Pyspark Error while doing sort by price for each category

Hi,
I was practicing the video
"Hadoop Certification - CCA - Pyspark - Sorting and Ranking by key using groupByKey".

I coded as
prdRDD= sc.textFile("/user/cloudera/sqoop_import/products")
prdCat = prdRDD.map(lambda x: x.split(",")).map(lambda x: (x[1],x))
prdgrp = prdCat.groupByKey();
prdsrt = prdgrp.flatMap(lambda rec: sorted( rec[1] ,key=lambda k: k.split(",")[4]))
for i in prdsrt.collect():print(i)

I am getting pyspark error as list has no attribute to split.

Why is wrong I am doing ?

you are doing an extra map function on the products RDD, which is converting the each product record into an array…
prdCat = prdRDD.map(lambda x: x.split(",")).map(lambda x: (x[1],x))

as it is already an array when you try to use split function it is not working. if your code has to work then you have to change the function to

prdsrt = prdgrp.flatMap(lambda rec: sorted( rec[1] ,key=lambda k: k[4])) (4 or 5 based on the index)

I need to try the code to see this, but I do not see the need of two map transformation one after other in this step.

prdCat = prdRDD.map(lambda x: x.split(",")).map(lambda x: (x[1],x))

Instead what you could do is -

prdCat = prdRDD.map(lambda x: (x.split(",")[1],x)

I am also not sure what is the point in giving rec[1] as 1st parameter of sorted function, it should have been rec only, as you are sorting rec, on the basis of the value coming from key parameter (key=lambda k: k.split(",")[4]) which is product price.

Hi ,
This is working now.

prdRDD= sc.textFile("/user/cloudera/sqoop_import/products")
prdCat = prdRDD.map(lambda x: (x.split(",")[1],x))
prdgrp = prdCat.groupByKey();
prdsrt = prdgrp.flatMap(lambda rec: sorted( rec[1] ,key=lambda k: k.split(",")[4]))
for i in prdsrt.collect():print(i)

It worked.
Thanks

1 .map()
prdCat = prdRDD.map(lambda x: x.split(",")).map(lambda x: (x[1],x)) results in key and value in the tuple.
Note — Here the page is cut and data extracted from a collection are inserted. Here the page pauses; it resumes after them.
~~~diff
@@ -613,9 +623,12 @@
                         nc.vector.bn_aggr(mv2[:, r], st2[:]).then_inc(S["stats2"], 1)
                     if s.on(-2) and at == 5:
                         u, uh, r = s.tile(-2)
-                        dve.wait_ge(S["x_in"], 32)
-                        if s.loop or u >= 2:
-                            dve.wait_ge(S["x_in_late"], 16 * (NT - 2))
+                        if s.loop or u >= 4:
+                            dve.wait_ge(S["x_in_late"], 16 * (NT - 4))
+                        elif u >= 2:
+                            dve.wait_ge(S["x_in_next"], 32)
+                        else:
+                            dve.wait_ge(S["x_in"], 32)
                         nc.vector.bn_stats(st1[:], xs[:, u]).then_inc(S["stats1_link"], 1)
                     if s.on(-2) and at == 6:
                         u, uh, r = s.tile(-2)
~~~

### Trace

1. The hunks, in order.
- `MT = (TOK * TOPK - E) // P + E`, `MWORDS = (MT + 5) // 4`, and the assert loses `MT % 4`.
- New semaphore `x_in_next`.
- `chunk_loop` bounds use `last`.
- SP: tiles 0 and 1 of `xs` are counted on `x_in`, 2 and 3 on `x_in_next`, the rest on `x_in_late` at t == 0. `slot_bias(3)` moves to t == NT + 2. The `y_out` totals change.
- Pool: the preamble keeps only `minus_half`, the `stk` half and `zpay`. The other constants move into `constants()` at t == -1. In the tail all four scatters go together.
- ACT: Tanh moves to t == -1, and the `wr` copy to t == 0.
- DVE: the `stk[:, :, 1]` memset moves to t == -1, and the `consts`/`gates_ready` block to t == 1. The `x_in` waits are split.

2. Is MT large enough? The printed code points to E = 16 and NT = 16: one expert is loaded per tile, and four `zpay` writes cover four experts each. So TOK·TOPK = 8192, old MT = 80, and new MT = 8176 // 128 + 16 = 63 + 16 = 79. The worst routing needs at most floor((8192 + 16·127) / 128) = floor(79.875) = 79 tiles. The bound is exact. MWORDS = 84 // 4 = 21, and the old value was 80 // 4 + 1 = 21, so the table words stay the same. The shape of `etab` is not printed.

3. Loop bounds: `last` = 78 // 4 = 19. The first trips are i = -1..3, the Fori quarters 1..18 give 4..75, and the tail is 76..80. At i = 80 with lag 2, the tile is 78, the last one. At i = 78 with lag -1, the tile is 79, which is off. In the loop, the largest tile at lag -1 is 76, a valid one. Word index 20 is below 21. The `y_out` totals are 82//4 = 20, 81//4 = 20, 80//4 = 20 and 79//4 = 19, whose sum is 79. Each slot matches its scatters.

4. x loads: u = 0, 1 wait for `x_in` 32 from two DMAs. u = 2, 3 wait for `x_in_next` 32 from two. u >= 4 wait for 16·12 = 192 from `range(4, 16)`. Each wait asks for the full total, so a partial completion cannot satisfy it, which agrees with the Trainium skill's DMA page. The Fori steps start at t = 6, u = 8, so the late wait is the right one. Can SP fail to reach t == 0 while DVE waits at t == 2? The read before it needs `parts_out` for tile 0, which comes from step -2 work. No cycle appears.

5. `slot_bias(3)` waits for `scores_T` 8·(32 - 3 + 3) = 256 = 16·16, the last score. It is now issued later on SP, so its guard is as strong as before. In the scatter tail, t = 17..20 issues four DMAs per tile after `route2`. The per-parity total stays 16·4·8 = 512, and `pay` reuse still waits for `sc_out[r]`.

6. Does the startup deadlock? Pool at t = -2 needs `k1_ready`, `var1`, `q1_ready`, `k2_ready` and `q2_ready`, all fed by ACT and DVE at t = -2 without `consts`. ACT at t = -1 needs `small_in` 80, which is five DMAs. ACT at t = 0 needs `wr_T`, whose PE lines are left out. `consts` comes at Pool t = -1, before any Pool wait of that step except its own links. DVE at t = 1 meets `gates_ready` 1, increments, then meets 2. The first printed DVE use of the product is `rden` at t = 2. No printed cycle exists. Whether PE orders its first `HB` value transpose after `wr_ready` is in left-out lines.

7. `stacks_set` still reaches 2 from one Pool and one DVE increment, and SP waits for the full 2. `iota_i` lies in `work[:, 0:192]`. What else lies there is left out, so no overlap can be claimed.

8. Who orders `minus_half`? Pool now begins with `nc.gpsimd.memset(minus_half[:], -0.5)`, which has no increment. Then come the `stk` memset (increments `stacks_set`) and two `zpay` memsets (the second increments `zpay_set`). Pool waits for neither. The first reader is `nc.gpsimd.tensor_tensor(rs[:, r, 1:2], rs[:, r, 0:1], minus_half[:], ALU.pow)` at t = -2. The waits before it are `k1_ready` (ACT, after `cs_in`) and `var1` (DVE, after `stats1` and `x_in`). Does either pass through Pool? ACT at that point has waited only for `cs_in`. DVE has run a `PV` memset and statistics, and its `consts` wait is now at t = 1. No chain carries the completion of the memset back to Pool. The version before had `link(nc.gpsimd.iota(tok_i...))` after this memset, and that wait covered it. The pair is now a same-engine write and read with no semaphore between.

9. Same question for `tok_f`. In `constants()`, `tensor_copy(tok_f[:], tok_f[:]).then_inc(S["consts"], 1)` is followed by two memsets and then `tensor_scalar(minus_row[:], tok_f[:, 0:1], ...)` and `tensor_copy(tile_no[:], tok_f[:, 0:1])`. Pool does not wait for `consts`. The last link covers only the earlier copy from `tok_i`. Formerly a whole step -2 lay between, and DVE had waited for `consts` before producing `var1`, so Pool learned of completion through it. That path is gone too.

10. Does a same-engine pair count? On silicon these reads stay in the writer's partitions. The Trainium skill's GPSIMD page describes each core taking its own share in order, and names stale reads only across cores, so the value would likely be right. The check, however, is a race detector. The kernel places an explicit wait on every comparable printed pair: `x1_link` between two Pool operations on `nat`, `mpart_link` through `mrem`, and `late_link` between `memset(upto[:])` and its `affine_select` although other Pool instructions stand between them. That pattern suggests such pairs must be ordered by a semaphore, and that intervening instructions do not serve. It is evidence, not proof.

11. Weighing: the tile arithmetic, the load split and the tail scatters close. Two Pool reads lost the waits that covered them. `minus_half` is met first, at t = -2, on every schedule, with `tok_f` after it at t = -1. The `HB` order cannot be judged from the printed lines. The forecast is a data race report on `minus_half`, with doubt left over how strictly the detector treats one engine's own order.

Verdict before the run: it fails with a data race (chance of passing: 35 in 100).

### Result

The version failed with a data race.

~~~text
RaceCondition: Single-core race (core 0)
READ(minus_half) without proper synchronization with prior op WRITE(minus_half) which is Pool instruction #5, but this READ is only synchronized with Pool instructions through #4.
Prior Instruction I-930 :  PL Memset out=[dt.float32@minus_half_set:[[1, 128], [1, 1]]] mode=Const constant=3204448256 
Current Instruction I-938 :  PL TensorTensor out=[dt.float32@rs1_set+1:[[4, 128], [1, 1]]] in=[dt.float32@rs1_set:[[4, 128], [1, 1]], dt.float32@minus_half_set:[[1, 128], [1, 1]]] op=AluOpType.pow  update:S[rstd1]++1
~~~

I have
highlighted it in bold which further helps to give an iteratable objects for each key
(u’2’, [u’1’, u’2’,** u’Quest Q64 10 FT. x 10 FT. Slant Leg Instant U’, u’’, u’59.98’, u’http://images.acmesports.sports/Quest+Q64+10+FT.+x+10+FT.+Slant+Leg+Instant+Up+Canopy’**])

prdCat = prdRDD.map(lambda x: (x.split(",")[1],x) results in
(u’2’, u’1,2,Quest Q64 10 FT. x 10 FT. Slant Leg Instant U,59.98,http://images.acmesports.sports/Quest+Q64+10+FT.+x+10+FT.+Slant+Leg+Instant+Up+Canopy)

2. groupByKey()
Applying groupByKey() helps in producing iteration objects for each key
(u’11’, <\pyspark.resultiterable.ResultIterable object at 0x4795050>)

If .map is not applied twice, groupByKey() will produce separate records as there is no key
**(u’2’, u’1,2,**Quest Q64 10 FT. x 10 FT. Slant Leg Instant U,59.98,http://images.acmesports.sports/Quest+Q64+10+FT.+x+10+FT.+Slant+Leg+Instant+Up+Canopy’)
(u’2’, u"2,2,Under Armour Men’s Highlight MC Football Clea,129.99,http://images.acmesports.sports/Under+Armour+Men’s+Highlight+MC+Football+Cleat")

Hope this answers your query.